A different group of researchers recently published the results of the SURPASS-3 trial. This investigation was set up similar to SURPASS-2, except the control group injected the basal insulin degludec instead of semaglutide. The results of SURPASS-3 showed similar results of blood glucose-lowering and weight loss as SURPASS-2.

The authors concluded tirzepatide was superior to insulin degludec for A1c-lowering and weight loss and caused minimal hypoglycemia.5

The dual GIP/GLP1 agonist tirzepatide showed impressive results in lowering A1c levels and promoting weight loss in patients with type 2 diabetes who were taking metformin. The dual mechanism could help alleviate the medication burden while delaying the need for insulin. Of note, 46% of patients who took the higher 15 mg dose reached near-normal levels of glycemia with a low risk of hypoglycemia.
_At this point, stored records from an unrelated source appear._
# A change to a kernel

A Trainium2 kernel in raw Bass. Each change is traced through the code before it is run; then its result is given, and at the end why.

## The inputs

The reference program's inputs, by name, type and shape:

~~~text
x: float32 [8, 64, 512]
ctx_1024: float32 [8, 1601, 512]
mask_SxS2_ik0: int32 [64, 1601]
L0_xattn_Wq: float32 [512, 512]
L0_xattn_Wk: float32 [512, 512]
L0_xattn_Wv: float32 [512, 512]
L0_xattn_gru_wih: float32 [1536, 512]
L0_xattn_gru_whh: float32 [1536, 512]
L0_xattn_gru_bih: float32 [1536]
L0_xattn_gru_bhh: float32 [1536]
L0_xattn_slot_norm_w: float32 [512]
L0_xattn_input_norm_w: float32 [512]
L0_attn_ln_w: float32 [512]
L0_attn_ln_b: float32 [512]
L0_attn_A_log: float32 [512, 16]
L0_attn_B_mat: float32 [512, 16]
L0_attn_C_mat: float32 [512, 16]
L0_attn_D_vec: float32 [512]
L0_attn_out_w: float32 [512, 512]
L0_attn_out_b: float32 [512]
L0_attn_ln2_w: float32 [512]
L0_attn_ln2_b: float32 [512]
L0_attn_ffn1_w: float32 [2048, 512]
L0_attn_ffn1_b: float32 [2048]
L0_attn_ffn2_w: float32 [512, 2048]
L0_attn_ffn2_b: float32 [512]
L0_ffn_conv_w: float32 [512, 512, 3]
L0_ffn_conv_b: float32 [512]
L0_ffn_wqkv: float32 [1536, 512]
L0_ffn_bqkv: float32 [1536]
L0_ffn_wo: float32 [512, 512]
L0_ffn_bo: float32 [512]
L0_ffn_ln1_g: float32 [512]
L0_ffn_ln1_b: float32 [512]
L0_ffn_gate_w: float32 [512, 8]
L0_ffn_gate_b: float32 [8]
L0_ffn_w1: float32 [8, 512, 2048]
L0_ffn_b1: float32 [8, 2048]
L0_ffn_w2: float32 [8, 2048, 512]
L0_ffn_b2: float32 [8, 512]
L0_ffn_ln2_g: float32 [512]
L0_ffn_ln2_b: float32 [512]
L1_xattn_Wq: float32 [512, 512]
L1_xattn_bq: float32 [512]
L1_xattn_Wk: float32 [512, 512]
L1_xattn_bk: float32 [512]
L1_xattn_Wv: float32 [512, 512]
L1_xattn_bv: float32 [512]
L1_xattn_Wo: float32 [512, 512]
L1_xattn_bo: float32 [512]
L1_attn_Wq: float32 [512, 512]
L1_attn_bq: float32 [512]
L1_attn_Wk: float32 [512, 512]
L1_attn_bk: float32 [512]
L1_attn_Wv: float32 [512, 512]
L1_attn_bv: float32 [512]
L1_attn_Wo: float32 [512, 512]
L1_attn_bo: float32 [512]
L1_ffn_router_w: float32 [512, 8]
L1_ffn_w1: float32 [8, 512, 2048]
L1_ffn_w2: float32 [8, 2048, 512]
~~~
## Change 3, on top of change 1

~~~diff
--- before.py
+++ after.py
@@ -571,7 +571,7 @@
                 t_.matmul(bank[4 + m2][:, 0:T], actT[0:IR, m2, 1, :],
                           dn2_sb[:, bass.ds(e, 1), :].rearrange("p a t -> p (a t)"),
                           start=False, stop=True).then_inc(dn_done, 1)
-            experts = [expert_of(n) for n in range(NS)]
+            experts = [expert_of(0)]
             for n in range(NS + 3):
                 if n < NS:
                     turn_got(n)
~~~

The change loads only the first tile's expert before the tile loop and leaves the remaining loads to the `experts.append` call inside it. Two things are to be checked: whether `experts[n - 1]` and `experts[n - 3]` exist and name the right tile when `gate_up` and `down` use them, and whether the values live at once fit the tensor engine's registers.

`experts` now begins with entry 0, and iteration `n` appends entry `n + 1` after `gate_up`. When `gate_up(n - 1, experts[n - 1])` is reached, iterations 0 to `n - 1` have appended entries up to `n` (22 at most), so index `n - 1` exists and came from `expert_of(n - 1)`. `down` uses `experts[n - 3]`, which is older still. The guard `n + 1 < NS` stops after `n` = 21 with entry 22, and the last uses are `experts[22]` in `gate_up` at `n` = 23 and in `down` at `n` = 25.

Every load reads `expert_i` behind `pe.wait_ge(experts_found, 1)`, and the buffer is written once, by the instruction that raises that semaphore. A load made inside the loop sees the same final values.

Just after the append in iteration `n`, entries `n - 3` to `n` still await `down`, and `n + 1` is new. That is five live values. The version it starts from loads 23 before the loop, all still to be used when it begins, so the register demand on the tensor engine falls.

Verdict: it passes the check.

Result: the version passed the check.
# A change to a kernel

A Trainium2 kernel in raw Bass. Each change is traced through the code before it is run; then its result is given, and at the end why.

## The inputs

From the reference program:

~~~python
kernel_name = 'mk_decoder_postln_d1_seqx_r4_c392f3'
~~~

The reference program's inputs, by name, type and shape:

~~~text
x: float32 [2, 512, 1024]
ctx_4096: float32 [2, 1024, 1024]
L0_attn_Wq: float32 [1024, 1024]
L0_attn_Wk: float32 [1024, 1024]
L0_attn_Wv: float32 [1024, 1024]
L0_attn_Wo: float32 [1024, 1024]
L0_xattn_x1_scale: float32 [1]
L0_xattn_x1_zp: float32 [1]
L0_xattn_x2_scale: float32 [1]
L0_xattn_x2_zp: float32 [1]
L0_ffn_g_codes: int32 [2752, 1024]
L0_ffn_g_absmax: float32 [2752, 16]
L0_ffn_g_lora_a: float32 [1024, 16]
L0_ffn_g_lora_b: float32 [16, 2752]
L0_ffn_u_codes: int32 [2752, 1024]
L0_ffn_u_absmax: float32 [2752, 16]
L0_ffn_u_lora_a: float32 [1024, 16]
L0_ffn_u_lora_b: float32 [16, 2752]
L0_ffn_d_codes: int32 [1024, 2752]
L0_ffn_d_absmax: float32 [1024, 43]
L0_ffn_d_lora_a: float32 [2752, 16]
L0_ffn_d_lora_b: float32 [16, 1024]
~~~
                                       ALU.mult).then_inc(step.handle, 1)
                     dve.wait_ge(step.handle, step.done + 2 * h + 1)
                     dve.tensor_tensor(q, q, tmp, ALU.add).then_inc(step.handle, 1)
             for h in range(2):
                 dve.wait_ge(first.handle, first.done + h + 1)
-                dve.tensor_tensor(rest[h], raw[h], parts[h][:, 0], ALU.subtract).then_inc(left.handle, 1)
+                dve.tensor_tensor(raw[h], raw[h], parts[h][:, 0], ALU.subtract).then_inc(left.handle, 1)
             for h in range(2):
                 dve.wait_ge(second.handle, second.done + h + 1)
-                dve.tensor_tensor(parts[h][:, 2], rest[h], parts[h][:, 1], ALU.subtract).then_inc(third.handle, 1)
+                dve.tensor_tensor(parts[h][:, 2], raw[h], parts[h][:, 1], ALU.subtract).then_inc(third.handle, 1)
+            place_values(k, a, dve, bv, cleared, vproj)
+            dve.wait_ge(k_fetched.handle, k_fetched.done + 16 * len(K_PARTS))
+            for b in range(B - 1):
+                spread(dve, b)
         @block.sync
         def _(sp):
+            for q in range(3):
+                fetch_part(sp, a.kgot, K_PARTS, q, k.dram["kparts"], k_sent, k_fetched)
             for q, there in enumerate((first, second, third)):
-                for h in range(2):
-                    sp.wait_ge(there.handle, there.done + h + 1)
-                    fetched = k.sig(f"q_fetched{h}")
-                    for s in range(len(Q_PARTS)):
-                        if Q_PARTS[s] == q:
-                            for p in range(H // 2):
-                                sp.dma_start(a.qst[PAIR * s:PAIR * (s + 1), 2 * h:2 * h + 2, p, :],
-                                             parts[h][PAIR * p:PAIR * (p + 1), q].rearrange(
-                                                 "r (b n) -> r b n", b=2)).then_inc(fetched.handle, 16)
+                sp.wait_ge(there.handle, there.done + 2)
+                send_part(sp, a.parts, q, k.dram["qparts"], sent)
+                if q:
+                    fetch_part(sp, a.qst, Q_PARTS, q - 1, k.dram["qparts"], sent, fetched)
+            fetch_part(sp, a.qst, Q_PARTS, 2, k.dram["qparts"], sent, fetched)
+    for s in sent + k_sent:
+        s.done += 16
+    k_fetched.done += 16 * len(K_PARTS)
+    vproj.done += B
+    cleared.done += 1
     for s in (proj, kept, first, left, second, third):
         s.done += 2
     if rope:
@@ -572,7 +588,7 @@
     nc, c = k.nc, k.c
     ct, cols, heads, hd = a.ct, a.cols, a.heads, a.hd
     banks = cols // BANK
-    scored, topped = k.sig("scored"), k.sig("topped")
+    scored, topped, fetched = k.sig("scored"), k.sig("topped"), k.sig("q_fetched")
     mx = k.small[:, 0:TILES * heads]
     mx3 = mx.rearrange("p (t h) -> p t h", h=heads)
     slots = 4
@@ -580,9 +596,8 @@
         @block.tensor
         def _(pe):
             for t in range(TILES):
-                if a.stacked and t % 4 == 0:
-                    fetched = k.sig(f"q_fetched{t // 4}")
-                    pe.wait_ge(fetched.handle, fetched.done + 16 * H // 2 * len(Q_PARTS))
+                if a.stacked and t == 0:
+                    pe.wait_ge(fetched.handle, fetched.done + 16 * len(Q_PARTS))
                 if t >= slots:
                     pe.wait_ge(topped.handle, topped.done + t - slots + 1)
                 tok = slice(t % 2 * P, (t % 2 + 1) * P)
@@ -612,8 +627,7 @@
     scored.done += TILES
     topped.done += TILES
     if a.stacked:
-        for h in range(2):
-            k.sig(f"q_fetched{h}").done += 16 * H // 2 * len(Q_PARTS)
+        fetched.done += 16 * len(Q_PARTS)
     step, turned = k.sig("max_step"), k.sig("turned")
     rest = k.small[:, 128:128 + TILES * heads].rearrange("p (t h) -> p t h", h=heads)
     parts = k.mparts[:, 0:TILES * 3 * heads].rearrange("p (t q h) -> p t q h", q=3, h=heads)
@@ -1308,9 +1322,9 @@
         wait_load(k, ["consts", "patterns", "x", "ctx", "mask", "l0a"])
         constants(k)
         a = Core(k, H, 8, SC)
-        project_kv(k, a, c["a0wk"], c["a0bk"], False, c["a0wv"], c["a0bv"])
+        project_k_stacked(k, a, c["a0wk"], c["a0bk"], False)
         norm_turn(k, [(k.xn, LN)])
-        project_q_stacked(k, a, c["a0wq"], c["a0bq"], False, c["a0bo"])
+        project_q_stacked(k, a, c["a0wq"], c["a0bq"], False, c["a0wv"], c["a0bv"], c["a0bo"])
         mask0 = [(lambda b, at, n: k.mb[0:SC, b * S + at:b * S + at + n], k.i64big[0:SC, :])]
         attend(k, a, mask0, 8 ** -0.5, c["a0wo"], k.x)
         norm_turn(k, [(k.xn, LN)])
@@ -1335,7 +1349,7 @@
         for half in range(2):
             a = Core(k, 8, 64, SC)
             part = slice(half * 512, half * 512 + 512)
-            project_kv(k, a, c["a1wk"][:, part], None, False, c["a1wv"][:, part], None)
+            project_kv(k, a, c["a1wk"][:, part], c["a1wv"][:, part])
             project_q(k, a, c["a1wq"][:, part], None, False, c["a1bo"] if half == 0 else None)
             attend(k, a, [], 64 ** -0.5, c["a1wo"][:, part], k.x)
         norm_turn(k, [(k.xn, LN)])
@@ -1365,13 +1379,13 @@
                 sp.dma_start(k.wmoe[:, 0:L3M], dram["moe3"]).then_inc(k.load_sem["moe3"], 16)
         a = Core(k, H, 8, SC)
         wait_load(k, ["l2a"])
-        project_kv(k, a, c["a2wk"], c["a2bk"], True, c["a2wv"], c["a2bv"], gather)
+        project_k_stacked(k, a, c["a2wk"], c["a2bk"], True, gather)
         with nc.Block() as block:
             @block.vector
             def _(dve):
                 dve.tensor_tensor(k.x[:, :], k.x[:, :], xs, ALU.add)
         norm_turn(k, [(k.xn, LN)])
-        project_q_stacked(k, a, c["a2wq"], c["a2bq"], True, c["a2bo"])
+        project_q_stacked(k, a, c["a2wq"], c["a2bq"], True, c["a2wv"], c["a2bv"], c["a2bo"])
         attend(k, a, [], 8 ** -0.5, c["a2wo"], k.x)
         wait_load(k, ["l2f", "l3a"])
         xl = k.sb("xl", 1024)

It is somewhat expected that a medication with a dual mechanism of action would outperform another with just one mechanism. Additionally, A1c and weight loss do not tell the whole story of an antidiabetic agent. Outcomes showing a reduction in mortality, cardiovascular, renal, and other macro- and microvascular events will help determine if tirzepatide will become an attractive therapy for diabetes.


  1. Buse JB, Wexler DJ, Tsapas A, et al. 2019 update to: Management of hyperglycaemia in type 2 diabetes, 2018: A consensus report by the American Diabetes Association (ADA) and the European Association for the Study of Diabetes (EASD). Diabetologia 2020;63:221-228.
  2. Müller TD, Finan B, Bloom SR, et al. Glucagon-like peptide 1 (GLP-1). Mol Metab 2019;30:72-130.
  3. [No authors listed]. Introduction: Standards of medical care in diabetes — 2021. Diabetes Care 2021;44:S1-S2.
  4. Christensen M, Vedtofte L, Holst JJ, et al. Glucose-dependent insulinotropic polypeptide: A bifunctional glucose-dependent regulator of glucagon and insulin secretion in humans. Diabetes 2011;60:3103-3109.
  5. Ludvik B, Giorgino F, Jódar E, et. al. Once-weekly tirzepatide versus once-daily insulin degludec as add-on to metformin with or without SGLT2 inhibitors in patients with type 2 diabetes (SURPASS-3): A randomised, open-label, parallel-group, phase 3 trial. Lancet 2021;398:583-598.